My job. Still hate my current job, and haven't even written about that. Hate with a passion, and doing a crappy job of it, too. I have an assistant (not a personal assistant, a junior staffer) and he's really stepped up and is covering a lot. I'm applying for FLMA, and just taking tons of time off for various counselor and doctor appointments.
Job offer. Still sitting on the job offer. Supposed to let them know Tuesday. Vacillating between two poles. A fool to take it, a fool not to. Slightly leaning toward taking it, but really not sure. Maybe tomorrow I'll write more about this, try to process it a bit more. None of my other interviews panned out in productive, immediate ways. The low-energy people are indecisive. The guy I sort of forced myself on wants to hire, but needs to go through a whole process. So this offer is good. And a big job. Interesting, probably very fulfilling. Maybe too demanding, given everything else going on in my life, and my desire (even before all the shot hit the fan) to spend more time to with my daughter.

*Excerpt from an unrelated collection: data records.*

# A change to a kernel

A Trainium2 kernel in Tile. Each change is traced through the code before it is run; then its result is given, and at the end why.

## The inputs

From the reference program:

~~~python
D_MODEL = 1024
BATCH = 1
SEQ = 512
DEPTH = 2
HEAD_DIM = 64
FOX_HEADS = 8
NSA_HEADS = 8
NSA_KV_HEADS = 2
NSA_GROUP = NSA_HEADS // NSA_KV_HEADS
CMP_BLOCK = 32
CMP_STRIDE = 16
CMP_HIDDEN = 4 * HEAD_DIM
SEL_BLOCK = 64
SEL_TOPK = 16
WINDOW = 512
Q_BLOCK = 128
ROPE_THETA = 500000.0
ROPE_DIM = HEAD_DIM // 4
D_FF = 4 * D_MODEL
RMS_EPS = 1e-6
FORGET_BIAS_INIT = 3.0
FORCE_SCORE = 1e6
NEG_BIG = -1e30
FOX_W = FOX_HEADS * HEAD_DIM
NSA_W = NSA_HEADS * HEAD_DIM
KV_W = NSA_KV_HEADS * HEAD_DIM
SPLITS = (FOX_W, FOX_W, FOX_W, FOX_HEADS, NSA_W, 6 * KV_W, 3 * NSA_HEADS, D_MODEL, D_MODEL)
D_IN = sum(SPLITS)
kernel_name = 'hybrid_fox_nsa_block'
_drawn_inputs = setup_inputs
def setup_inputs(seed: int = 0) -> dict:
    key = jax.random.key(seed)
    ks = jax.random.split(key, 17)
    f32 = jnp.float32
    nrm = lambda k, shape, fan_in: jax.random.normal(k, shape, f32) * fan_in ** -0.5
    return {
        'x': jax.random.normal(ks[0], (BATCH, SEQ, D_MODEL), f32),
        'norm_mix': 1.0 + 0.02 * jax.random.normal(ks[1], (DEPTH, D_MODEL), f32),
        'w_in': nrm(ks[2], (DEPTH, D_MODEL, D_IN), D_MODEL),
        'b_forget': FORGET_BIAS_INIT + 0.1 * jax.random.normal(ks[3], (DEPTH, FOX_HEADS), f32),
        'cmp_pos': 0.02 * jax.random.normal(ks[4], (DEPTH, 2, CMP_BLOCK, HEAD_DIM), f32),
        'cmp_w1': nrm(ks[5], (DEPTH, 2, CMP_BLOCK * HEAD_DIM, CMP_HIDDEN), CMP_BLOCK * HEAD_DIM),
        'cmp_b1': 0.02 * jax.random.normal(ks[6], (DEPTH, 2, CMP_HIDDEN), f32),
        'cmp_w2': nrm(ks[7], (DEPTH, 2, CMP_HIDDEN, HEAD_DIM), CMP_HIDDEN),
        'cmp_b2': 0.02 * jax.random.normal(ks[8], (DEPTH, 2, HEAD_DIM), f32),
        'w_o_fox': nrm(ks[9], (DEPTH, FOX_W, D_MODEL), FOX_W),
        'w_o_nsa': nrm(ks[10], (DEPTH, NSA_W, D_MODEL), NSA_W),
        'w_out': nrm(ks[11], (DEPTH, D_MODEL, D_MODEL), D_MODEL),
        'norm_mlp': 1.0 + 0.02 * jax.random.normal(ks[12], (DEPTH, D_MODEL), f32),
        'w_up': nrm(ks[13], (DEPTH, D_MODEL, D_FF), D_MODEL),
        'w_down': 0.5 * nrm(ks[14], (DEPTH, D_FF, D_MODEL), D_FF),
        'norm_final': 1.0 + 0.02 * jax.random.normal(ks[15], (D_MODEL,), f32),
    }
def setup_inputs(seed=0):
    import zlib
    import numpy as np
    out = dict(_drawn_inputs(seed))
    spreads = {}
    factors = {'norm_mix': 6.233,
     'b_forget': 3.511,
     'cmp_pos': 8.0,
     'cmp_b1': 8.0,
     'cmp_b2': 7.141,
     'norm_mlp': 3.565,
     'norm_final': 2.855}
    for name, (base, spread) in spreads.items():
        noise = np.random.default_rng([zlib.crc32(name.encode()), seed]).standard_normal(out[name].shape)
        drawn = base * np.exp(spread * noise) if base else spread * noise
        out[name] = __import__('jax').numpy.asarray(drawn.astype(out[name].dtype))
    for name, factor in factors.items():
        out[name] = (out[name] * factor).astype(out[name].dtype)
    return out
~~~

Marriage. Ugh. We talked again today. He confirmed, as I knew, that I was putting too much pressure on him. He needs space, and I cannot give it to him. I want to talk, and work on things, and spend time together, and so on and so on and so on and it's making him crazy. Don't get me wrong, I'm not blaming myself. Just acknowledging that if I want to try to improve things, I'm not. I'm going to try to let go, and wait until our joint counseling session Tuesday morning to put things on the table. First, I'm cheap, and it frustrates me to think of him wasting money on renting a place. (of course, to him it's not a waste). I need to talk about Thanksgiving, establishing boundaries, laying out a process. I should write it all out, to be prepared for Tuesday. After we talked today I left the house and ran errands, leaving him with our daughter. It was a good move. I came home to a more civil, pleasant guy. I suggested he do some painting tonight (I've not even typed about our work on our house, let's just say SIGNIFICANT) and he thought that was a good idea.
In general, for completely unknown reasons, I've been in a fairly good mood today. Even typing now, I don't feel the sadness and crushing grief and panic I've been feeling. I don't know why that is. Parts of our conversation were hurtful. Am I in denial? Right now I just feel matter of fact.
I am strong. I will survive. I will get through this all. I know that. I wish, I hope, I pray, it all works out for the best.